Re: e2fsck...

Richard B. Johnson (root@chaos.analogic.com)
Fri, 13 Nov 1998 11:42:08 -0500 (EST)


On Fri, 13 Nov 1998 ralf@uni-koblenz.de wrote:

> On Thu, Nov 12, 1998 at 08:39:53PM +0100, Miquel van Smoorenburg wrote:
>
> > In article <cistron.Pine.LNX.3.95.981112110352.4114A-100000@chaos.analogic.com>,
> > Richard B. Johnson <root@chaos.analogic.com> wrote:
> > >At the LILO prompt hit ALT
> > >Then at the boot prompt..
> > > linux init=/bin/bash
> > >
> > >Once you are through, do `exec /sbin/init`. This will startup
> > >init, still with pid 1, and you are through (unless you need to
> > >sort out junk in /lost+found).
> >
> > Alas not. If you pass init=/what/ever, the kernel starts an
> > internal pseudo init and starts the /what/ever as a child (usually
> > it has PID 8 or so).

Alas yes. I wish you would try this stuff before you argue.
The exec command overwrites the parent, which used to be bash, with
the new image of init. It maintains the same PID, 1, which is why
it works. And this is not supposition. It is supposed to work that
way and it does work that way.

> >
> > Perhaps a new command is needed .. init= and shell= or so.
>
> The problem is that current kernels start init, be it /{sbin,bin,etc}/init
> or whatever was passed as init= argument as PID 1. But PID 1 has several
> special properties like the priviledge of ignoring any signal it wants to
> ignore or adopting any orphaned process.

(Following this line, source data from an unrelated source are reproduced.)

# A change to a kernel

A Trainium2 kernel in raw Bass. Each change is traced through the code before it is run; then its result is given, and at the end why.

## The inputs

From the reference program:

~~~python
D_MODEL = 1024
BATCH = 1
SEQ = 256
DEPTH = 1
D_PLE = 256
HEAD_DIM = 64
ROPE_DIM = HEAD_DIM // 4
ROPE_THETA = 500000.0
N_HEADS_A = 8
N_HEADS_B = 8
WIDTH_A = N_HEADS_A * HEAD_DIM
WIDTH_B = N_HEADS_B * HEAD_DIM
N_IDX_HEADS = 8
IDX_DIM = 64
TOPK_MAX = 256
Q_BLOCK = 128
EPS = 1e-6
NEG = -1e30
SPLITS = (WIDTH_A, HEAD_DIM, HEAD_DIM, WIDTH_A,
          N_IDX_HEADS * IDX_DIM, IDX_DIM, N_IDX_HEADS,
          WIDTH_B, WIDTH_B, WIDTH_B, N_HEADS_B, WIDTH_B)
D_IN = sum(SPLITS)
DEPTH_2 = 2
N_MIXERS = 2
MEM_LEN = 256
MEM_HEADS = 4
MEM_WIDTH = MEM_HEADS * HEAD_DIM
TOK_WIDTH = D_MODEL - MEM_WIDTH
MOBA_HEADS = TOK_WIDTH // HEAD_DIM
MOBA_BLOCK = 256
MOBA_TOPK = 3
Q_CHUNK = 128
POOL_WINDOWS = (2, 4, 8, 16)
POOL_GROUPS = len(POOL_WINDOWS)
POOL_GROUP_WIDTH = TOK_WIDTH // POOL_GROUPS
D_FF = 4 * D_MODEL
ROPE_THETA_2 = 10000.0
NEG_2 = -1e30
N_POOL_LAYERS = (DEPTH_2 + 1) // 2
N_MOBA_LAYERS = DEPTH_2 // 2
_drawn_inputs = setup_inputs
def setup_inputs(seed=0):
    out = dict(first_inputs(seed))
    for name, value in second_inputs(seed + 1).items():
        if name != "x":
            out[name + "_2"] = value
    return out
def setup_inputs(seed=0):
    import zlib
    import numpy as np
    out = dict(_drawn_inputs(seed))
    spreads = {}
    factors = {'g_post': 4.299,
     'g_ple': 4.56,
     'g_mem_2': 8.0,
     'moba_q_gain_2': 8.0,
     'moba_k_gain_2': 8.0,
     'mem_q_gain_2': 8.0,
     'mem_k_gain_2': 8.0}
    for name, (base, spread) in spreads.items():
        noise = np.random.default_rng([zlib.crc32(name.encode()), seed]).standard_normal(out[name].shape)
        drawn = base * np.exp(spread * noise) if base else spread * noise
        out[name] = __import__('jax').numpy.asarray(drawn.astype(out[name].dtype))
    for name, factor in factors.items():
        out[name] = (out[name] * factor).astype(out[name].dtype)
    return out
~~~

One of the nervragging funnies
> with that is that that bash will ignore signals like sent from <CTRL>-C.
> 2.0 did had this a bit luckier, it only tried to run init as PID 1. The
> other things is that of course a system without a real init process is
> somewhat wrecked.
>

For the commands necessary to fix a disk, the fact that Ctrl-C doesn't
work is of no consequence.

Cheers,
Dick Johnson
***** FILE SYSTEM WAS MODIFIED *****
Penguin : Linux version 2.1.127 on an i586 machine (66.15 BogoMips).
Warning : It's hard to remain at the trailing edge of technology.